Hat Apple seinen Zenit also überschritten? Es ist noch viel zu früh für ein düsteres Szenario, doch die große Frage bleibt, ob Apple weiterhin mit Innovationen und Kundennutzen begeistern kann, oder ob es sich in den kommenden zwei Jahren zu einem ganz normalen Technologie-Konzern entwickeln wird.

Die auffällige Überalterung der Führungs-Riege könnte erstes Indiz dafür sein, dass die Schere zwischen Unternehmens-Lenkern und Zielgruppe zu groß wird. Auch fehlt offenkundig Steve Jobs schmerzlich, der – ständig beseelt von Visionen – der unermüdliche Zukunfts-Motor des Konzerns war.

Wie man es dreht und wendet: Ja, Apple ist ein gesunder Konzern und verdient mehr als viele andere.

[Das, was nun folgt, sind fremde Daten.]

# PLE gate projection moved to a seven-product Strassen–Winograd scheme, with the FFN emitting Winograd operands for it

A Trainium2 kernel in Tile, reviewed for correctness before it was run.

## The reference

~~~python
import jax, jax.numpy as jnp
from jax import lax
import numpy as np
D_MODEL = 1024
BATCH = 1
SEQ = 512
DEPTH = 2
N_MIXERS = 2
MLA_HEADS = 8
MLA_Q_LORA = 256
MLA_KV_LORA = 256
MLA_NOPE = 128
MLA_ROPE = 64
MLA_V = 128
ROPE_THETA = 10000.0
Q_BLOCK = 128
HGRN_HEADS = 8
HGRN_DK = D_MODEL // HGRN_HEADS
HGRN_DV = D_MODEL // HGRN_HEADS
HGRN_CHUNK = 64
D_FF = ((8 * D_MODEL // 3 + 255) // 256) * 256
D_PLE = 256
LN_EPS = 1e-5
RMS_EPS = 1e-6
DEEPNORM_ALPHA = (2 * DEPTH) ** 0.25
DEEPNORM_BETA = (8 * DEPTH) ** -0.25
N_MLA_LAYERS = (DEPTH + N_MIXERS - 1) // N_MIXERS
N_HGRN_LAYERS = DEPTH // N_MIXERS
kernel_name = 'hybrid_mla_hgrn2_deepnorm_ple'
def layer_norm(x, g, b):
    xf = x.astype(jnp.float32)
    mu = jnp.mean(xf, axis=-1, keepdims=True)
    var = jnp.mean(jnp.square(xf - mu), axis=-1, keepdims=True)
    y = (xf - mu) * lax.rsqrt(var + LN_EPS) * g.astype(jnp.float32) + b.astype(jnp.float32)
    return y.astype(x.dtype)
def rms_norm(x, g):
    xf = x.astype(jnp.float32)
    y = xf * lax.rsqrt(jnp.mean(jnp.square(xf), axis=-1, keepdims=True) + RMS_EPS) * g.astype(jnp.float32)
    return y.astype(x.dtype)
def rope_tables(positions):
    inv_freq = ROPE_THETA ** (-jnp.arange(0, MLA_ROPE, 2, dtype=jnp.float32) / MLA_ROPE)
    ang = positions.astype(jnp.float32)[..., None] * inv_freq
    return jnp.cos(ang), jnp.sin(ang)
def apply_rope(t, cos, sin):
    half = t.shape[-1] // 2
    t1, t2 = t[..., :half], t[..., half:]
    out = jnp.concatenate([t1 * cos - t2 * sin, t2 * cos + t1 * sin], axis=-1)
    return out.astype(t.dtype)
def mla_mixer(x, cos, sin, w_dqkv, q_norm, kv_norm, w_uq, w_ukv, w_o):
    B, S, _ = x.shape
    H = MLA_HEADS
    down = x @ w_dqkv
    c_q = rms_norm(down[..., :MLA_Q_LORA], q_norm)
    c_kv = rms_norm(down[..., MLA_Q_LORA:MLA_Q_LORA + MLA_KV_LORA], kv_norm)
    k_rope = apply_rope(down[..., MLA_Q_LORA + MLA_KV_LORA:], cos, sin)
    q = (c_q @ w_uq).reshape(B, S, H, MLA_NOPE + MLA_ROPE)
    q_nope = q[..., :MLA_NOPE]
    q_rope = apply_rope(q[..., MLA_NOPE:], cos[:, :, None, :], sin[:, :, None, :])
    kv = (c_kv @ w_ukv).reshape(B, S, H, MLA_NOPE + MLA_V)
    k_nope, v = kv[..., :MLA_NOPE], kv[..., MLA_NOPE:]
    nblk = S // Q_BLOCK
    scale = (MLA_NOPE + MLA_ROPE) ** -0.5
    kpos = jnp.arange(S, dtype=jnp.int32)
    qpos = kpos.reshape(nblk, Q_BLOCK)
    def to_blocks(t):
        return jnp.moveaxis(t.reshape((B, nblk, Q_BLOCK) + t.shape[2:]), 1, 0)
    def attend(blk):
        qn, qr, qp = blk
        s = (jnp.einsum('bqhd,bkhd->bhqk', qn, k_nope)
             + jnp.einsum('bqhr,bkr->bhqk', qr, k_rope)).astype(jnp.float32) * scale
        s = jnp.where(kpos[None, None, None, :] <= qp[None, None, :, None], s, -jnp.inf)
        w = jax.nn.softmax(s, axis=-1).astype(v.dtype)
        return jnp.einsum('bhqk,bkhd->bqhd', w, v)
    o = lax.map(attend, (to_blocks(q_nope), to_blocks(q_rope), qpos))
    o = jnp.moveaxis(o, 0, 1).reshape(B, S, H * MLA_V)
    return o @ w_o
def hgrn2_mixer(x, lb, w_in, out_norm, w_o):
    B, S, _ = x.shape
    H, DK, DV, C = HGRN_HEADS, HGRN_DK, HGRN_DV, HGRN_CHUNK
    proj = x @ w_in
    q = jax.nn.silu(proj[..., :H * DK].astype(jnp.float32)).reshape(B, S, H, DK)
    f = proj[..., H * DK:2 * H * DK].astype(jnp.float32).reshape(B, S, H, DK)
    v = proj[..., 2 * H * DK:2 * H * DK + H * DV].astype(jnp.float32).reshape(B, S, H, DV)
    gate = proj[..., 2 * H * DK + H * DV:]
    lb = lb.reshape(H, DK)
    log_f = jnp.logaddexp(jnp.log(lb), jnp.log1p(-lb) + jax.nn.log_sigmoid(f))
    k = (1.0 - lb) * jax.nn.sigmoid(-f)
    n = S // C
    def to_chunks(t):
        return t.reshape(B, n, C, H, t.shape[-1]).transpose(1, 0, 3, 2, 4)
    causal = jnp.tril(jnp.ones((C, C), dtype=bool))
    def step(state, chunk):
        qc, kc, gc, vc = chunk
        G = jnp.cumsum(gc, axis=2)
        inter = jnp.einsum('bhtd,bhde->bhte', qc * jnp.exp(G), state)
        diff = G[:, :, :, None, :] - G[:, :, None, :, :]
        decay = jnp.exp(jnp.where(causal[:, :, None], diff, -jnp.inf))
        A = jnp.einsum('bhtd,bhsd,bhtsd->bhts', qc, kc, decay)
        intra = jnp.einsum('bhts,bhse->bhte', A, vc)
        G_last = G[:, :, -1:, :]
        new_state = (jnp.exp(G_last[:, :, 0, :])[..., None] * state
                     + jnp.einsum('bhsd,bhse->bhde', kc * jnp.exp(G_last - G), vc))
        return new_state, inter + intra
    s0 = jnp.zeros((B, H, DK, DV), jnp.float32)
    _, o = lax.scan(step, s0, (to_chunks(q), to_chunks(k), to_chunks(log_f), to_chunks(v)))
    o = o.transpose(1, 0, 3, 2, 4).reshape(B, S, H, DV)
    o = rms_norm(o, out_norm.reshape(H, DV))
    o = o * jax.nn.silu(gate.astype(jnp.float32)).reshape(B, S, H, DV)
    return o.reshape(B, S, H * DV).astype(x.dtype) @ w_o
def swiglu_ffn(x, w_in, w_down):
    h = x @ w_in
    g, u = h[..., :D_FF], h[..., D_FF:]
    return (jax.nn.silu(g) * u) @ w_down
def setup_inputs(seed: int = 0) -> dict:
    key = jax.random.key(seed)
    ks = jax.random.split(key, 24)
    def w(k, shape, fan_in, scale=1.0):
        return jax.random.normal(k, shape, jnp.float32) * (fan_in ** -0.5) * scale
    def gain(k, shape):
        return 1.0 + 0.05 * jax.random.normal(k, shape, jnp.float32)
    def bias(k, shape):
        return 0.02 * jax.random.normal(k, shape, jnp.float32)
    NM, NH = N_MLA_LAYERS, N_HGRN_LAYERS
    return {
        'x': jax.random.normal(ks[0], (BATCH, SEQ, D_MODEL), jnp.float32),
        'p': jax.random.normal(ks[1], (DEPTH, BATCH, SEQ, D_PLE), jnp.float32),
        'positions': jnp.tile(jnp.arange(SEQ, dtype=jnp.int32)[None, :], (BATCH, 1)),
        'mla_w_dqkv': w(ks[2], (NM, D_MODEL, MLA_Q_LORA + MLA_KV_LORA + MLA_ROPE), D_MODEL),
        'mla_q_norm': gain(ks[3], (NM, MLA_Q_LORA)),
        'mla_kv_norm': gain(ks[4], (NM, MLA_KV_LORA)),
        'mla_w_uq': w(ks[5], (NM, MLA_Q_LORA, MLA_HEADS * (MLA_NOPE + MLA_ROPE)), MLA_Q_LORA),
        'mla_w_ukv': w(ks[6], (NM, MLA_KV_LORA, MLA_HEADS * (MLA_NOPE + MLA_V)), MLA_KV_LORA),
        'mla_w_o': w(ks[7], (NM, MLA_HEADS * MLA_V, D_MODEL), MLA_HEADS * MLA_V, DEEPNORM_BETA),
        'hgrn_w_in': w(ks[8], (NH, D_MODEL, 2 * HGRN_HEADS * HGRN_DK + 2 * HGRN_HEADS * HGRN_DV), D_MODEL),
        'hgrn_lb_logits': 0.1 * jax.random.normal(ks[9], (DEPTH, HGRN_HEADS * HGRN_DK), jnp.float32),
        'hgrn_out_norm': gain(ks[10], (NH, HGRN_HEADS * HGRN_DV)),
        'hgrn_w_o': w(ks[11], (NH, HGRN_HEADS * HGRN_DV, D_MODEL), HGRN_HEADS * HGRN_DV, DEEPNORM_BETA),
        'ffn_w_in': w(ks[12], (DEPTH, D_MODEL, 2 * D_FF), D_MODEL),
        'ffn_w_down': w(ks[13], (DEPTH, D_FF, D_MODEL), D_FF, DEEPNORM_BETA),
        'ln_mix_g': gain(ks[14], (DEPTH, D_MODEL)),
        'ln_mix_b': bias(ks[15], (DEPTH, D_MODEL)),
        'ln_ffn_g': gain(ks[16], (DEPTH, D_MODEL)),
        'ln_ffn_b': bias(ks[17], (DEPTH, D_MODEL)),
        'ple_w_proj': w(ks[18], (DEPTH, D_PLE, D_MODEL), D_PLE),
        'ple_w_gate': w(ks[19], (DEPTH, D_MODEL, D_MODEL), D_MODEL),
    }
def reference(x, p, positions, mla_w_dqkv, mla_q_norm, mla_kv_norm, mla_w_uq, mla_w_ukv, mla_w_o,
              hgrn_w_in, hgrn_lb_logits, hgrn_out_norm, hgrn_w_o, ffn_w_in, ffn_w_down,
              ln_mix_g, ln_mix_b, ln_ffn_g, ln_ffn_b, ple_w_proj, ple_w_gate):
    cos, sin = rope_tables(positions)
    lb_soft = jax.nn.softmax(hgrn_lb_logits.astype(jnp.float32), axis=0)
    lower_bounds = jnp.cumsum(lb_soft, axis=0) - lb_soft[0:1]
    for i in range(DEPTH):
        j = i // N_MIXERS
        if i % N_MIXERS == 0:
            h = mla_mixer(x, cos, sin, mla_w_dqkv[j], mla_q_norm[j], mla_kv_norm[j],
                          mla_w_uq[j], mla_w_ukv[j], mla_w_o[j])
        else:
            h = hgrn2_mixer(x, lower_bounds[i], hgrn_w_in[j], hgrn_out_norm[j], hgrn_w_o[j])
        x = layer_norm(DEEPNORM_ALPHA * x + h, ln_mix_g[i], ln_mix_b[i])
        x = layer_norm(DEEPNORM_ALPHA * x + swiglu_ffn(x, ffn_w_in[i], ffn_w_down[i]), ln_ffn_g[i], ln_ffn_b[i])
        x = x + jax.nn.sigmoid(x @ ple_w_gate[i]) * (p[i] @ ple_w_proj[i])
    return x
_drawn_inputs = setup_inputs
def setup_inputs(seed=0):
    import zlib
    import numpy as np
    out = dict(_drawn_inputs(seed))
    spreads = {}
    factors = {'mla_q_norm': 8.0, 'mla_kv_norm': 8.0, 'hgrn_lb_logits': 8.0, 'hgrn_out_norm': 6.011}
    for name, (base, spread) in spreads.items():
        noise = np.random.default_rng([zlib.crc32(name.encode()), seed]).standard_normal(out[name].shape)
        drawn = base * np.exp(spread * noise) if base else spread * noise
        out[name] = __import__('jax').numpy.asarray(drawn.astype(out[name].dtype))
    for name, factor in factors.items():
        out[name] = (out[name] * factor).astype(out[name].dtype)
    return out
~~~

Und dennoch muss der Sinn und Geschäftszweck des Unternehmens darauf ausgerichtet sein, diese Position zu wahren und auszubauen. Neue Märkte lassen sich nicht aus den Rippen leiern, ebenso wenig wie neue Kompetenzen, die dringend erforderlich wären, um mit Google mitzuhalten. Heute scheint es, als würde nur ein Wunder dafür sorgen können, dass der Apfel auch in fünf Jahren noch so kraftvoll strahlt wie heute. Doch es wäre nicht das erste große Comeback. Es wäre jedoch das erste ohne Steve Jobs.